The Blue Mug is a devised piece of theatre in which actors Rajat Kapoor, Sheeba Chadha, Munish Bhardwaj and Vinay Pathak go down the path of their personal memories - their childhood, adolescence and youth, and also immediate past in their middle age.

The play depicts the larger canvas of Indian memory through monologues and improvised scenes between the actors. The four actors struggle to construct themselves on the basis of what they remember; reflecting in a theatrical manner the image of India, its history, its people and its joys and turmoil as seen through the memories and confabulations of these artists.

They present themselves as they are, as they were; the actors narrate memories that are specific to their past and that are rooted in their social, political and cultural upbringing in postcolonial India. Their recollections range from childhood memories in the lanes of Old Delhi to the terraces of Bihar; joint families in Saharanpur to casualties and celebrations in New Delhi…from adolescence spent in rural India to youth in urban Indian urban universities. They struggle to separate the truth from the fiction of their past and present themselves here and now. This can easily be said to be the truest, most candid and truthful depiction of Indian identity in the form of theatre.

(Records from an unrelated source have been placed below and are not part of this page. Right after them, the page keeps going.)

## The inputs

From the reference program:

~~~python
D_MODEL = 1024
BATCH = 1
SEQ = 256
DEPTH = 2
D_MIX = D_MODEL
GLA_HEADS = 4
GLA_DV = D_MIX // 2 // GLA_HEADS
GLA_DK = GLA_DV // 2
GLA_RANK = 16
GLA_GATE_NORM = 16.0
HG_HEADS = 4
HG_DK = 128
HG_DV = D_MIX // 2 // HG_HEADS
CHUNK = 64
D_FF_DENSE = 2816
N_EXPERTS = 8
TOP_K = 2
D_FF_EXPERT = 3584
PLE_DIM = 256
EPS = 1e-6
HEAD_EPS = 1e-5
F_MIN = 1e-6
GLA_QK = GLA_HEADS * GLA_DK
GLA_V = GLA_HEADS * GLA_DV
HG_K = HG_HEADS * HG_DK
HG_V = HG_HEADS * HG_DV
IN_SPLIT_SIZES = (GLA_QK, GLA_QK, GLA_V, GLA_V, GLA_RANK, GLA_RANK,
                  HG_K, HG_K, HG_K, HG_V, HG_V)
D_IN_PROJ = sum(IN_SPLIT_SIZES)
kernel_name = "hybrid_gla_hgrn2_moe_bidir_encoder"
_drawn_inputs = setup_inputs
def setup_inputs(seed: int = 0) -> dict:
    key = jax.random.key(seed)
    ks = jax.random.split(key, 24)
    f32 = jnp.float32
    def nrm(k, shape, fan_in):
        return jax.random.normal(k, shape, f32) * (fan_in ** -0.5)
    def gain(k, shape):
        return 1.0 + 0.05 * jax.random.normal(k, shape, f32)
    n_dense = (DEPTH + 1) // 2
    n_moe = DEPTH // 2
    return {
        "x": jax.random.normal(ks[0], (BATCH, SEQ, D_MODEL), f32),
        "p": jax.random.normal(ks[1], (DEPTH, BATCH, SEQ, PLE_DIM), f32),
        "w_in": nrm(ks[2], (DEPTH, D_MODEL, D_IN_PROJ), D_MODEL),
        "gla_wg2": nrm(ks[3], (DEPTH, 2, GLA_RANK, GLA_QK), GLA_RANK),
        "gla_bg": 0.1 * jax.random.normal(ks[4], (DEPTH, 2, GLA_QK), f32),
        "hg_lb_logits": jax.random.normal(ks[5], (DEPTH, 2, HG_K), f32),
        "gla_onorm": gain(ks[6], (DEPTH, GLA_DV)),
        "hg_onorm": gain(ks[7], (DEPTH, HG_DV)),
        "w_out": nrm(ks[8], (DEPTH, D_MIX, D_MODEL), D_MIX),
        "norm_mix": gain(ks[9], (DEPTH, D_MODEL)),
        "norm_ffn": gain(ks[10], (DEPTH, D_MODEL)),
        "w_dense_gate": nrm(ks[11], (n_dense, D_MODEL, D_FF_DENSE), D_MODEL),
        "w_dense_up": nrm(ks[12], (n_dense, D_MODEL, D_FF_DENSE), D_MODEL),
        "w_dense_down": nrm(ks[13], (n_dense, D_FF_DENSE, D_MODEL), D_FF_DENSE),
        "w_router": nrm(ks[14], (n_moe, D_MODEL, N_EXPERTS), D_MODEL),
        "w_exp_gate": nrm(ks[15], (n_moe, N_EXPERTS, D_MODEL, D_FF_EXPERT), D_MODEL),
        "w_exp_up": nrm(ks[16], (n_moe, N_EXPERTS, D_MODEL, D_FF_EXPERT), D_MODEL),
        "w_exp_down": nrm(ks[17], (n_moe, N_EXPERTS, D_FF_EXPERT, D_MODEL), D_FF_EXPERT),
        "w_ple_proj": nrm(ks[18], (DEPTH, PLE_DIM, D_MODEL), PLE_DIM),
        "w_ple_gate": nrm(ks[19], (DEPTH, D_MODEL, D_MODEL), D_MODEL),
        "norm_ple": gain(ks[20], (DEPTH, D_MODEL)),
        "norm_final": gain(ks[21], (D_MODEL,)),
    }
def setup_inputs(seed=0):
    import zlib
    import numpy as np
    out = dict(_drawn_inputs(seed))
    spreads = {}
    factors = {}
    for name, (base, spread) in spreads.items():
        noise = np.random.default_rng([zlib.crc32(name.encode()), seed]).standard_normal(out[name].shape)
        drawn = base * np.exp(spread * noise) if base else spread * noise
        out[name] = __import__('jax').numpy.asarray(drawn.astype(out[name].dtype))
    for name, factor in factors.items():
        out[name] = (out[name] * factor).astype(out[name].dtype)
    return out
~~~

The play also depicts a story of a patient from Punjab who travels to Mumbai with his family and then loses his memory. He tends to remember things only prior to his 20th birthday. He is now 40 years old. The doctor treating him then takes on to himself to unravel the beauty in his memory loss.

Echoing this are Ranvir Shorey and Konkona Sen Sharma who play a doctor and a patient of memory loss. They evaluate the journey of this patient whose journey from war-ridden Kashmir to Punjab to Mumbai is depicted in a very funny yet poignant manner.

If only Sacks knew what to do for his patients, if only Sacks knew what we do to his essays, if only you knew the sincerity behind each fabrication that we, with integrity, confabulate for you…if only I knew what I just said…if only, only if...if only.